Un disparo cortó el aire. Voss se quedó congelado, la boca abierta, el filo temblando en sus manos.

Otro disparo. Esta vez, directo al pecho.

Voss cayó hacia un costado, con un sonido hueco. Sangraba en silencio.

Miller bajó su arma, jadeando. Su rostro era una mezcla de rabia y alivio.

—¿Estás bien? —preguntó, sin acercarse aún.

Clarens asintió, incorporándose con dificultad. Voss agonizaba entre ellos, su mirada fija en el techo.

—No funcionó... nunca funcionó —susurró—. Él no era tú... pero era igual... tan igual...

Y entonces, Voss murió. No como un monstruo, sino como lo que había sido desde el principio: un hombre roto por sus propias creaciones.

El hospital comenzó a temblar. Clarens y Miller se miraron, sin palabras.

Era hora de salir. De dejar atrás al hombre que quiso reescribir la mente y terminó condenado por la suya propia.

La muerte de Voss no trajo silencio. Al contrario, pareció desatar una tormenta contenida. Las luces comenzaron a parpadear violentamente. Un sonido grave, como un latido monstruoso, retumbaba desde las profundidades del hospital. Las paredes temblaban. El edificio se estaba colapsando, no solo físicamente, sino mentalmente. Como si su única razón de existencia hubiera sido sostener la mente enferma de Voss.

Clarens y Miller se ayudaron a levantarse. El pasillo por el que Miller había llegado se desmoronaba. El techo se agrietaba y las puertas chirriaban sin control. Ambos corrieron, sin mirar atrás.

—¿Y si esto no es real? —gritó Clarens mientras esquivaban escombros.

—No importa —respondió Miller—. ¡Vamos a salir igual!

Bajaron por una escalera lateral. El hospital cambiaba de forma a cada paso. Una habitación se multiplicaba en tres. Un corredor parecía no tener fin. Pero la rabia, el dolor y el miedo eran brújula suficiente.

—¿Crees que realmente fuimos parte de su experimento? —preguntó Clarens, jadeando.

Miller lo miró brevemente, sin dejar de correr.

—No importa lo que fuimos. Importa lo que no nos convirtió. Aún estamos vivos.

Y lo estaban. Aunque todo ardiera a su alrededor.

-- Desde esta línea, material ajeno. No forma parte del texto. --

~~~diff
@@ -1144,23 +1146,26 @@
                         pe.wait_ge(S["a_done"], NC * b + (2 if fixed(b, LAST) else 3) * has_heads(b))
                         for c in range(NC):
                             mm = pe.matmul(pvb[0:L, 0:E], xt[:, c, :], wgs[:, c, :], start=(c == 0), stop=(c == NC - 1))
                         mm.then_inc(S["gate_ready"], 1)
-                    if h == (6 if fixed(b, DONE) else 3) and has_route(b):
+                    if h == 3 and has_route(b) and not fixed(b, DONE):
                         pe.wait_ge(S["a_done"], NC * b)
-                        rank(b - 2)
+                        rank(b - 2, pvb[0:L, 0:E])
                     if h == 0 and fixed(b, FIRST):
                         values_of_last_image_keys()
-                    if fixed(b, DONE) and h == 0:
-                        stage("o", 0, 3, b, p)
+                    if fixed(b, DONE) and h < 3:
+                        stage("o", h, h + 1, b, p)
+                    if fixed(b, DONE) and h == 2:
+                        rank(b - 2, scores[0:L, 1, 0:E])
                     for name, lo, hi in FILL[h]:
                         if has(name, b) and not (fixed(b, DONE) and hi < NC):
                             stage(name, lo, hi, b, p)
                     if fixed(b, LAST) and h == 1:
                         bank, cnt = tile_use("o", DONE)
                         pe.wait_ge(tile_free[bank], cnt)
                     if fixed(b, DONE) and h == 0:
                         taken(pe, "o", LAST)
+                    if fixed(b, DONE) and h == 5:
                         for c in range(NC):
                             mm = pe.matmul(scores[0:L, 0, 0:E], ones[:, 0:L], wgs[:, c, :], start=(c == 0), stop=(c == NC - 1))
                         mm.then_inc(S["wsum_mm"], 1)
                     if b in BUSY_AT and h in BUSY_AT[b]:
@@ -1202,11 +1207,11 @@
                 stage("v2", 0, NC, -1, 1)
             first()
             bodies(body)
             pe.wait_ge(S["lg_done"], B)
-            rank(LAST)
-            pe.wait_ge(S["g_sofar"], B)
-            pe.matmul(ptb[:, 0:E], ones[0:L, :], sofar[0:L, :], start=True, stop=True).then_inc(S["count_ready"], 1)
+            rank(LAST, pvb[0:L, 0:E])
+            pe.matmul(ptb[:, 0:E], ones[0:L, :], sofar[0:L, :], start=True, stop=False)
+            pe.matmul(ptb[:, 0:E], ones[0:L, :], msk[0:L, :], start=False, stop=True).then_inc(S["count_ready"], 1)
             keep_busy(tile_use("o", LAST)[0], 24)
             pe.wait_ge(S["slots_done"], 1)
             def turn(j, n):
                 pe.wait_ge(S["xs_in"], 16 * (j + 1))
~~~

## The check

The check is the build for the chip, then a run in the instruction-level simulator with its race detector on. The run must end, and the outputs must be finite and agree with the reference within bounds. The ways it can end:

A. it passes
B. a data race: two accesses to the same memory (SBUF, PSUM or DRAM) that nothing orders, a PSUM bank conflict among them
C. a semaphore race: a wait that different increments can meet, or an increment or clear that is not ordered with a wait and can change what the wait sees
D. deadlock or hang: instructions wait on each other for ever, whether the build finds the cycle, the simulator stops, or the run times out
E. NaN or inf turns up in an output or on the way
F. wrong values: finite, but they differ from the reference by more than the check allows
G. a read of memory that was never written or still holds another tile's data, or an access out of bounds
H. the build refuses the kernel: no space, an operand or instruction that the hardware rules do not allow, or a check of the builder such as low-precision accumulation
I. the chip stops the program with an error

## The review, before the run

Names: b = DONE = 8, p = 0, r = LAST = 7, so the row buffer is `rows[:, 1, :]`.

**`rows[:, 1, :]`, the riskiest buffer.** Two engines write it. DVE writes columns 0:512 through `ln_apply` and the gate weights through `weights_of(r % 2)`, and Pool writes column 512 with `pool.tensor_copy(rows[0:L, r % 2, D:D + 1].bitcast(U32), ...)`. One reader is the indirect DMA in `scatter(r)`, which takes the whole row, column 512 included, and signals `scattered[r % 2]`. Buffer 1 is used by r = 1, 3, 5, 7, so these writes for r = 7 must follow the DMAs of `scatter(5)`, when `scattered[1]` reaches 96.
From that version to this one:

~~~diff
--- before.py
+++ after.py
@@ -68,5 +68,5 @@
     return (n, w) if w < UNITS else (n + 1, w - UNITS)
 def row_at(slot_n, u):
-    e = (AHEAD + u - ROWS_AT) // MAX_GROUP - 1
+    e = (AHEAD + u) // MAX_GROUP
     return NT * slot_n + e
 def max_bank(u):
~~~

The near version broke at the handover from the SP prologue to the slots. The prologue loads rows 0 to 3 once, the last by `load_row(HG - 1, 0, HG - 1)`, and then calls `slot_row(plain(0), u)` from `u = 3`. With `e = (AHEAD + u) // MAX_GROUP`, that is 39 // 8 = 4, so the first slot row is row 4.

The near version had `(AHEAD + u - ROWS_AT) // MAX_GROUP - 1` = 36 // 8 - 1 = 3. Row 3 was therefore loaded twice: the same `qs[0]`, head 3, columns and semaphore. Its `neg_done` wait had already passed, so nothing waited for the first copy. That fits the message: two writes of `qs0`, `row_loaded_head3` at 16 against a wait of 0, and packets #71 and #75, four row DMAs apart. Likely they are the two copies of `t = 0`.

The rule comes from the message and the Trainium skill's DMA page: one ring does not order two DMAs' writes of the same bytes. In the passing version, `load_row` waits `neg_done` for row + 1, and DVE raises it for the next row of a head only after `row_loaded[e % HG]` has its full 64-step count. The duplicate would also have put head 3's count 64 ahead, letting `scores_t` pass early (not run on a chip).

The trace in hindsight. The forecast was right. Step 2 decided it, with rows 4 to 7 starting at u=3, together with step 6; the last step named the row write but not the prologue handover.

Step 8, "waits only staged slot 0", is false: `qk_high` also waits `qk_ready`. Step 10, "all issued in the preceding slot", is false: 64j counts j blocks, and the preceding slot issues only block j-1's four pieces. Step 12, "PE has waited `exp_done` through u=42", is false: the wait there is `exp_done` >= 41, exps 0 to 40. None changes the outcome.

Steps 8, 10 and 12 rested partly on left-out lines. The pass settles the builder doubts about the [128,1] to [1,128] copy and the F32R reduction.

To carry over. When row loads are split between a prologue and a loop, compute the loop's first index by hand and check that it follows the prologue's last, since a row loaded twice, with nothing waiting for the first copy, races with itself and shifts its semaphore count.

El cielo estaba cubierto de nubes grises, pero la luz del amanecer comenzaba a asomar. Ambos hombres salieron por una puerta trasera derrumbada, justo antes de que una explosión interna hiciera colapsar el ala este del edificio.

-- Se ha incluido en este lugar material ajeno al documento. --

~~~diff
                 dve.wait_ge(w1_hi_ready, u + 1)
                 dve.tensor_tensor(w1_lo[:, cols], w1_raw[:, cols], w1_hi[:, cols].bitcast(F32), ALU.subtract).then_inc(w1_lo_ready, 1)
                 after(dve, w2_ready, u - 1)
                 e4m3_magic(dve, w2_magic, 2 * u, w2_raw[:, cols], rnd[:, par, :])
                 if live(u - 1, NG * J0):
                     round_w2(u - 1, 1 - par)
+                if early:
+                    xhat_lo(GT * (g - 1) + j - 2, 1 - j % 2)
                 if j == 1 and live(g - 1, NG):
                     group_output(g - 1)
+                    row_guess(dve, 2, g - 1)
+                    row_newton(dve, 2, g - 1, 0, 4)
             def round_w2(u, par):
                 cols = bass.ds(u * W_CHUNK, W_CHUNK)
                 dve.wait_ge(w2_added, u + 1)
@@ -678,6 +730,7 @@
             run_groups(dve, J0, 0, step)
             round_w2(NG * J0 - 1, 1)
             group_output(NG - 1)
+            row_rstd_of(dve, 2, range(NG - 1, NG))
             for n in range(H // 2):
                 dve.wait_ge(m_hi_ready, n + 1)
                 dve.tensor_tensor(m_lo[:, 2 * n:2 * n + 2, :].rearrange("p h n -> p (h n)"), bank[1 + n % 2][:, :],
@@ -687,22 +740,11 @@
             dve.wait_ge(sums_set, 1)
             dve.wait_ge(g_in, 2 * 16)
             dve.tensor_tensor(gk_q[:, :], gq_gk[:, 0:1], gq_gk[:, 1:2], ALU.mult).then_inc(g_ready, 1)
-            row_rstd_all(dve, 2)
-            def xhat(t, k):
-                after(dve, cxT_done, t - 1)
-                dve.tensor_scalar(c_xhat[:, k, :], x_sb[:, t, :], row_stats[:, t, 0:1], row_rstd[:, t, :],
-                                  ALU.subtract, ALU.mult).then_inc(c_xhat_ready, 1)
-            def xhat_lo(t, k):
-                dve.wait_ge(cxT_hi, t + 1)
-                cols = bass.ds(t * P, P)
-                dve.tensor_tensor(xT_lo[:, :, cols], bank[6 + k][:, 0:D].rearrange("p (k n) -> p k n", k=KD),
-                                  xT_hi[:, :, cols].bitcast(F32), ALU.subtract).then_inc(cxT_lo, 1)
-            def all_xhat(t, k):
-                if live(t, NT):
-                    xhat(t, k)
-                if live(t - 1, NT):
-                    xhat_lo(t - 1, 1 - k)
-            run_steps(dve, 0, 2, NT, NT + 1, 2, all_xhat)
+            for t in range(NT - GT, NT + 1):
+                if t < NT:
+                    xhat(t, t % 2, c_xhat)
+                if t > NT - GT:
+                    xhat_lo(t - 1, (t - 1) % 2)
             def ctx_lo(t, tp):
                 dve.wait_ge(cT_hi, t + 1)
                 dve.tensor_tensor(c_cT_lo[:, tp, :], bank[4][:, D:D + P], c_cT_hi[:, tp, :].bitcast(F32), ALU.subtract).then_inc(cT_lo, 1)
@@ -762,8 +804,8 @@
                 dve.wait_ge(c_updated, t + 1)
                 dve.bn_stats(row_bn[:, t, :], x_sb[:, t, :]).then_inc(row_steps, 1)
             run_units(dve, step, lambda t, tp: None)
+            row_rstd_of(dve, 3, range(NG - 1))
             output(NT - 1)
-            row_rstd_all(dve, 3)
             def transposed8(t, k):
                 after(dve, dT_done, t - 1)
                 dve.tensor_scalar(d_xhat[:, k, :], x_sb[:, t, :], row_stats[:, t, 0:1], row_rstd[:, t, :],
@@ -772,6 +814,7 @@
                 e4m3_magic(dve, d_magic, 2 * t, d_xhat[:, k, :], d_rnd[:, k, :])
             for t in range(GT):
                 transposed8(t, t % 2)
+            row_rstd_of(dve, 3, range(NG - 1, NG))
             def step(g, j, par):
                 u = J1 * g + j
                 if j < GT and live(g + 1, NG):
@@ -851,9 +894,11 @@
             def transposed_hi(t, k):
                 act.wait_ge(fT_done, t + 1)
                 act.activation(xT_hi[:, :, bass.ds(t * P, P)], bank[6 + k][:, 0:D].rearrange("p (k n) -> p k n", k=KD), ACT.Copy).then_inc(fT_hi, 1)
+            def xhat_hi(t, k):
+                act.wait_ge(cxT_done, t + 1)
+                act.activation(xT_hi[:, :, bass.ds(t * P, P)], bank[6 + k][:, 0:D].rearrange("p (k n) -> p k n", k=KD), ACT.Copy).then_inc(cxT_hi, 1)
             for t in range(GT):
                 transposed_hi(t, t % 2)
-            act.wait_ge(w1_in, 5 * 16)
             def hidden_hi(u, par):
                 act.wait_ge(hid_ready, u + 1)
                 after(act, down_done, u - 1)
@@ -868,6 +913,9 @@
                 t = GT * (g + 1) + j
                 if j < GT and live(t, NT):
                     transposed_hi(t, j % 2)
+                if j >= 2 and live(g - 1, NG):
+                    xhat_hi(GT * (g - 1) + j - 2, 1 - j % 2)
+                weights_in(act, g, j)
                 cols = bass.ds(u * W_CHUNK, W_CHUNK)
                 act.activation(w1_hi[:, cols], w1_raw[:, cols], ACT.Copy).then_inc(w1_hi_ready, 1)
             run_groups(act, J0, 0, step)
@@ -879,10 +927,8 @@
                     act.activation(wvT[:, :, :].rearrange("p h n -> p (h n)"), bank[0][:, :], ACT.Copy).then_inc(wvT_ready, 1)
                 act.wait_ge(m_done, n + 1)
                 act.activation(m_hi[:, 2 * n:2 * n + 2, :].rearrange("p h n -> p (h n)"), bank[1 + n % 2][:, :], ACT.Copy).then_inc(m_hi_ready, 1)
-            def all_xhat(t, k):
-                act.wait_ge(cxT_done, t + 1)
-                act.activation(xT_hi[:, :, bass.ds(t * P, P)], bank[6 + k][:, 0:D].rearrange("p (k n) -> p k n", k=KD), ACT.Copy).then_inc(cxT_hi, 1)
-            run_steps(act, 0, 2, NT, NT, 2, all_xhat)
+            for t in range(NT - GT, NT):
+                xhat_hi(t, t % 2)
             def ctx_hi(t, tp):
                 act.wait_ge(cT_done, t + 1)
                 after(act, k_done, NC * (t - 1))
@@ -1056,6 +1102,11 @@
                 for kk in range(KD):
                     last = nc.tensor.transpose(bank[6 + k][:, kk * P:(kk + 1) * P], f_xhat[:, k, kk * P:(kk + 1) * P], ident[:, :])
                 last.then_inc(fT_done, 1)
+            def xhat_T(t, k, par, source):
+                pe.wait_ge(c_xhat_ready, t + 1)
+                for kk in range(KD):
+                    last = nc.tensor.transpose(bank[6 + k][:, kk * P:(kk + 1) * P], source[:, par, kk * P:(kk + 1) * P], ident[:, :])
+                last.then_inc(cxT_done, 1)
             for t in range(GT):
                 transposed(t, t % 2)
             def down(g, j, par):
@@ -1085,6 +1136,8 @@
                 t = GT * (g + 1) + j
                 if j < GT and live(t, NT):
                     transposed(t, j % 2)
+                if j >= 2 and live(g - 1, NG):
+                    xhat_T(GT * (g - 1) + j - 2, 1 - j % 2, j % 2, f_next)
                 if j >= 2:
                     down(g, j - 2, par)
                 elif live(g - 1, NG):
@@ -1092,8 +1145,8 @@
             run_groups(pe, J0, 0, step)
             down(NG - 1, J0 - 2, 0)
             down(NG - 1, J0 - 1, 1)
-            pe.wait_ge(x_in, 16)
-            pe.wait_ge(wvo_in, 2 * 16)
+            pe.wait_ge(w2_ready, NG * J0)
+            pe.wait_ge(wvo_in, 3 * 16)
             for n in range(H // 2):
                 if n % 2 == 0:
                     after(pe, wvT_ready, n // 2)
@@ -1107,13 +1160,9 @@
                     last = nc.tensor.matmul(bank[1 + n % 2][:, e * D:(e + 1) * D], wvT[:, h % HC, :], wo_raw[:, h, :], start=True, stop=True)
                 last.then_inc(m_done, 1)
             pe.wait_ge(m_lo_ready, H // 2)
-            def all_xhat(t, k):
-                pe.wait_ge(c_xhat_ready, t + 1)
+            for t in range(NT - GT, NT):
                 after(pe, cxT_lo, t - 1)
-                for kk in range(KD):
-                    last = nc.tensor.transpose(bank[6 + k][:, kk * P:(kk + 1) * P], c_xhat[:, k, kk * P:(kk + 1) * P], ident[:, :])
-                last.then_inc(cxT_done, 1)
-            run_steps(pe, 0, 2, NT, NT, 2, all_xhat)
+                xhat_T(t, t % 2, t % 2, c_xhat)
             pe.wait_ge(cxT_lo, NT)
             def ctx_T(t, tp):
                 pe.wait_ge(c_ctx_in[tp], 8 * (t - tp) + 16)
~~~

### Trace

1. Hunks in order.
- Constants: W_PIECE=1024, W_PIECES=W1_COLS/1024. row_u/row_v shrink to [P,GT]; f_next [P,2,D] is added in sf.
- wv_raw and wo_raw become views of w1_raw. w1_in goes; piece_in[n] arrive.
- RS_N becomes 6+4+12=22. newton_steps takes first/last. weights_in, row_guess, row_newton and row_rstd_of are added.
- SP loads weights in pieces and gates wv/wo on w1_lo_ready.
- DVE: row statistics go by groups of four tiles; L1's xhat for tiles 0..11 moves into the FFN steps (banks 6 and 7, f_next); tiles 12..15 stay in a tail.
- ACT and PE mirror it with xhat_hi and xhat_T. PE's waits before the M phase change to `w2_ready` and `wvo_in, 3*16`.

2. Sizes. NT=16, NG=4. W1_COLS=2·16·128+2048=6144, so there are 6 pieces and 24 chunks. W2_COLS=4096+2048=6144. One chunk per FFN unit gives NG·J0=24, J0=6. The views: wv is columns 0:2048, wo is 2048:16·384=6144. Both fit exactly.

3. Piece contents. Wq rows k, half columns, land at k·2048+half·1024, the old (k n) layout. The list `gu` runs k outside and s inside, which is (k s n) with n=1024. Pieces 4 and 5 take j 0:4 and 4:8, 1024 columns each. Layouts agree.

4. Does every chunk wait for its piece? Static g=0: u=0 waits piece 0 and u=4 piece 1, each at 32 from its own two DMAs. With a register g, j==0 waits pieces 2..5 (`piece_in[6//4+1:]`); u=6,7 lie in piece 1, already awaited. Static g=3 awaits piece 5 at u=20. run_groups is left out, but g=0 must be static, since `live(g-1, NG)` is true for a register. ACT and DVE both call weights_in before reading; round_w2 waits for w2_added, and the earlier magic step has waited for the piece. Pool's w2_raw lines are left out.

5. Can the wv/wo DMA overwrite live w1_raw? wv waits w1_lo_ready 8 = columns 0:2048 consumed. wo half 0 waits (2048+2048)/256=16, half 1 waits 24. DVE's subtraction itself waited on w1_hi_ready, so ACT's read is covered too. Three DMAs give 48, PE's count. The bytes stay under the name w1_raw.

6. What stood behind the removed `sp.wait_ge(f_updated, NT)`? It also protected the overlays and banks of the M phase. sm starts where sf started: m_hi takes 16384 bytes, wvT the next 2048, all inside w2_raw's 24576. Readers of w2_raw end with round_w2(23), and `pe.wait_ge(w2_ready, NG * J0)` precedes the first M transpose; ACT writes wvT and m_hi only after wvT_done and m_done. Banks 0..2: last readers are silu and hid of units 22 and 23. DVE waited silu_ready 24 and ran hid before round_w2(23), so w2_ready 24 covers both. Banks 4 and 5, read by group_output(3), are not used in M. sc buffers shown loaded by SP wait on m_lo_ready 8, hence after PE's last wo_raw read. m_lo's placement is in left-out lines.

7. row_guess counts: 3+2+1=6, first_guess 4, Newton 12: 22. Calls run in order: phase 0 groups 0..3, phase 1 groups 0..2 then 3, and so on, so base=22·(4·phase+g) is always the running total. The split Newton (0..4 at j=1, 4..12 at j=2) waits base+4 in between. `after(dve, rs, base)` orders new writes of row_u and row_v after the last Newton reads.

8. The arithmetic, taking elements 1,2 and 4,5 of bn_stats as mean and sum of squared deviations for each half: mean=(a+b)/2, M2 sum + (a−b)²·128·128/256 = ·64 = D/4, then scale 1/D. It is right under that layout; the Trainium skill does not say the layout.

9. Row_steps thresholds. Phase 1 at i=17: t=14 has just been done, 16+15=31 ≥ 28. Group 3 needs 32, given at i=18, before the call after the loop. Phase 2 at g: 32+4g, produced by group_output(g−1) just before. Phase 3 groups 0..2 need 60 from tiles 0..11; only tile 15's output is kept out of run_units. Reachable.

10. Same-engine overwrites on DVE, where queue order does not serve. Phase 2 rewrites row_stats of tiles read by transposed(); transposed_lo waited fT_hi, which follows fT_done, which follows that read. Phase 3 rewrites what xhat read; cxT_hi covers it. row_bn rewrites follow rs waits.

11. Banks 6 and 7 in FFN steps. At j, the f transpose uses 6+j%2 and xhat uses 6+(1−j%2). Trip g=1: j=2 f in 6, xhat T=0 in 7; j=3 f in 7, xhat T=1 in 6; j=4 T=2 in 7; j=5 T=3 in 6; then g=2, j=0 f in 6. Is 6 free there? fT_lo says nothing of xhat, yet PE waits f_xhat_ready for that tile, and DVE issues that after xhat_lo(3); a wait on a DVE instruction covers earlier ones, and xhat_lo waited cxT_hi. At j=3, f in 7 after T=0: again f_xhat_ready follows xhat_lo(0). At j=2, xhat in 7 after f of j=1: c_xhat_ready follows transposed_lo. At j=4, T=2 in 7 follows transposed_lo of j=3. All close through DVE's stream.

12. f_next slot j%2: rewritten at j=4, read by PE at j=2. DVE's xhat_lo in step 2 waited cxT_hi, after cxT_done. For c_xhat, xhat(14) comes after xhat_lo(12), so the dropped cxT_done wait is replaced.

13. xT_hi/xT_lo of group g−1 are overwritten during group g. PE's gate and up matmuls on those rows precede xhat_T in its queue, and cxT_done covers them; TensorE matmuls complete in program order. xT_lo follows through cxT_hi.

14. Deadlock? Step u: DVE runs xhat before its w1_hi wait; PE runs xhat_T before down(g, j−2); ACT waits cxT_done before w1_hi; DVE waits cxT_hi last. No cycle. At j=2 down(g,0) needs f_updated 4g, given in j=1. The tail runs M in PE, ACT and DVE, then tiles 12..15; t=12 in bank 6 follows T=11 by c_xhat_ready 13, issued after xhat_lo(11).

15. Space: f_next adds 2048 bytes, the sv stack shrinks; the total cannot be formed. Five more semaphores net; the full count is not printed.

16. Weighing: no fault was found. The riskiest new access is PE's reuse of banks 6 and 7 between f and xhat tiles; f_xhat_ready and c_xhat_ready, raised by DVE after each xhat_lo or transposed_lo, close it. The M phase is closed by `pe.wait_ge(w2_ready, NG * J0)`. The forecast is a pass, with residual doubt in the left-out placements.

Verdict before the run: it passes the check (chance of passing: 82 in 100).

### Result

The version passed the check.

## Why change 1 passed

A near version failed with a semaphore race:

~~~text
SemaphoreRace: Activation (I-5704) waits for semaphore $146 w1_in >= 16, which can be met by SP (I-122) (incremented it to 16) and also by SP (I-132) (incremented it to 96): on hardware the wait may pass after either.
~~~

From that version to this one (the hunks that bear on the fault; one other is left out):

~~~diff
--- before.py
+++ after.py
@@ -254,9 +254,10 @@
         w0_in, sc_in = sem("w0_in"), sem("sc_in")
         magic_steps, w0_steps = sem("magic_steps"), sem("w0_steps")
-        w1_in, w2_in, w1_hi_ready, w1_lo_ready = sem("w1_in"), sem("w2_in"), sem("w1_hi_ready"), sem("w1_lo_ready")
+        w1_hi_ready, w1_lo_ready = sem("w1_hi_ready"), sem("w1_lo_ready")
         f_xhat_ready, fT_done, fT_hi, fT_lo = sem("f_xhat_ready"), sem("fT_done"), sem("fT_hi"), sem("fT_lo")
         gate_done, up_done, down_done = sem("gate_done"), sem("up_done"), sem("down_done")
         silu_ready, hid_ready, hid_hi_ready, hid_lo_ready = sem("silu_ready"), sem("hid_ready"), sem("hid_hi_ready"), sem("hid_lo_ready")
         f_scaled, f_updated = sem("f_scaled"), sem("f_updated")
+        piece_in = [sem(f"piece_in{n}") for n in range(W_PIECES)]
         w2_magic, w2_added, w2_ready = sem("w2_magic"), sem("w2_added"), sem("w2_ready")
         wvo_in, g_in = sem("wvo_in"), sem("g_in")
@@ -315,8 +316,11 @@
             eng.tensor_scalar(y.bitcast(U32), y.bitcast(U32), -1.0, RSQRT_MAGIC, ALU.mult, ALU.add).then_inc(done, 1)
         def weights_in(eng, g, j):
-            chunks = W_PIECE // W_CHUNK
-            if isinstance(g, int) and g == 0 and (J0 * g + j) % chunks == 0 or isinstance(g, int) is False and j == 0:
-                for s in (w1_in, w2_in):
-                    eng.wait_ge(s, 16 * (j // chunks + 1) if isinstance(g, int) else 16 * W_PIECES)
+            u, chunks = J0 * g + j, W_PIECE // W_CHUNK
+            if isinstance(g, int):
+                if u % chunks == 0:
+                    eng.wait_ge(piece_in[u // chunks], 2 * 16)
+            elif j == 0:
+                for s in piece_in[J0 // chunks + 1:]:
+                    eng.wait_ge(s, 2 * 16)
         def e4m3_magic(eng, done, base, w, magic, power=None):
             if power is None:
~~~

Desde el exterior, el hospital Saint Delphine parecía desplomarse sobre sí mismo, como si nunca hubiera existido.

Clarens se sentó en el suelo, cubierto de sangre, tierra y recuerdos. Miller cayó junto a él.

Durante unos minutos, ninguno habló.

Y luego, Clarens rompió el silencio.

—¿Crees que todo terminó?

Miller encendió un cigarro con una mano temblorosa.

—No. Pero terminamos con él. Y eso es suficiente por hoy.

Clarens asintió. La venganza de Voss, su locura y su pasado habían quedado sepultados.

Pero ambos sabían que las cicatrices de ese lugar vivirían mucho después del amanecer.

Y que las mentes rotas no siempre mueren con sus creadores.